For those of you who failed to adequately prepare for the glorious night, BOO! (you whores). The witching hours are upon us. You have limited time to come up with a sexy costume. Halloween is tonight. Unless you live in the Northeast, where Halloween has been resheduled to November 5th, though, that might just be for trick-or-treaters. Halloween doesn’t have to be about buying a great costume, it’s about doing something creative with the stuff you already have. Anyway, here are ten simple last-minute costume ideas that you can put together with the clothing you already own.
1. Any animal
Like Cady Heron said, the really extreme girls just do lingerie and animal ears. You don’t have to go out in lingerie, a little black dress works fine, and EVERYONE has one. You can quickly run to the store for some ears, or if you want, you can make some of your own and attach them to a headband/bobby pins out of something in your craft drawer. But please do some whiskers to look more festive. (Hint: the black on the underside of your nose, like where the nostrils are, looks better than on the tip of your nose). I was last-minute a queen bee one year, made my own antennae with a pipe cleaner I curled up and attatched yellow clay balls to the end. (I already had a crown), and just wore a regular black going out skirt and a yellow tank. Easy peasy. A devil works too with the LBD or a red skirt/dress situation if you have that.
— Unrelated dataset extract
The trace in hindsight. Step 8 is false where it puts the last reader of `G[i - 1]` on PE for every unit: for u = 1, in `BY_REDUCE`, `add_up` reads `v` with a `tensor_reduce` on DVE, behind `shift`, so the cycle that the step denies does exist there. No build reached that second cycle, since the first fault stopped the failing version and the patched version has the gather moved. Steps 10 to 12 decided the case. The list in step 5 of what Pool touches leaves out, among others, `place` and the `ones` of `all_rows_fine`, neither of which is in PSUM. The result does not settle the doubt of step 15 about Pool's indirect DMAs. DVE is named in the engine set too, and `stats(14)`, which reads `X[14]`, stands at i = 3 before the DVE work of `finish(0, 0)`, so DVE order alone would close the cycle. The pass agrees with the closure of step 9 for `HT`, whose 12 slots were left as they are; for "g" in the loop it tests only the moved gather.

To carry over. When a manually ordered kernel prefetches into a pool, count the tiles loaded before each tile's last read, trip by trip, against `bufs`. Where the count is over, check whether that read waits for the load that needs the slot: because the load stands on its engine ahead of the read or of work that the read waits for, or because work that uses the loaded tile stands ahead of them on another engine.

2. Something holiday-themed
I’m sure you have a bunch of ugly christmas sweaters and America gear stored away somewhere. Put something cute together and say you’re “Christmas cheer” or Uncle Sam and just add an “I want you” button or tramp stamp somewhere to your body. You can quickly buy a top hat from Hobby Lobby, and if you don’t have time to craft it, it’s fine if it’s just black.
You can literally wear your normal clothes and just do some scary make-up and be a zombie. I’d suggest grabbing an old plaid shirt to authenticate your look. If you have one that’s long enough you can just belt it and pair it with some tights that you rip up. Leave the top button down, now you’re a sexy zombie. Awesome.
4. 80s Girl
So easy. If you don’t have something neon and an off-the-shoulder shirt, you have no business being in a sorority. It’s definitely easy to put together, and you get to wear your fishnets again. And legwarmers. And a giant Madonna-styled bow.
I’ll be damned if your big didn’t give you a pink tutu during princess day of big/little week. Step one: pink tank. Step two: tutu on your body. Step three: something to cover your butt (a little). Glitter up some pantyhose, and add rhinestones to your face with eyelash glue. A tiara would be a cute addition as well. You’re good to go.
Maybe not every person in the world has hoop earrings for one reason or another, but SOME person you know, 100% does. One hoop earring. A red bandana in your hair. And again, a little black dress. Heavy heavy eye-liner. You may even have a chunky gold belt from a few years ago that you can put around your waist. You can buy a patch for your eye, or make one with a piece of black felt or fabric, and hot glue it to a black ribbon to put around your head.
7. Risky business
This is literally the easiest costume of all time. Giant button-up – if you don’t have one you can borrow one from a guy friend, or your slutty friend’s closet. I’m sure she has plenty. Socks. Sunglasses. Donezo.
8. A Hippie
Add some braids to your hair, and a fake flower if you have one lying around. Some aviators. I know you have jorts and a loose shirt. Hopefully a vest too. Put a giant headband across your forehead, and draw a peace sign on your cheek.
Whatever you’d wear to a CEOs and Corporate hoes. Tiny skirt or shorts and a button-up that’s hardly buttoned up. Add some glasses and you’re every school boy’s fantasy. Add pigtails to be a schoolgirl or a bowtie to be a nerd.
10. Dead Sorority Girl
I know you already have all the components, just add them together. Wear a pair of norts, a big party tank, a GIANT bow, and some pearls. Tease the shit out of your hair and do your makeup like you’re dead. There you have it.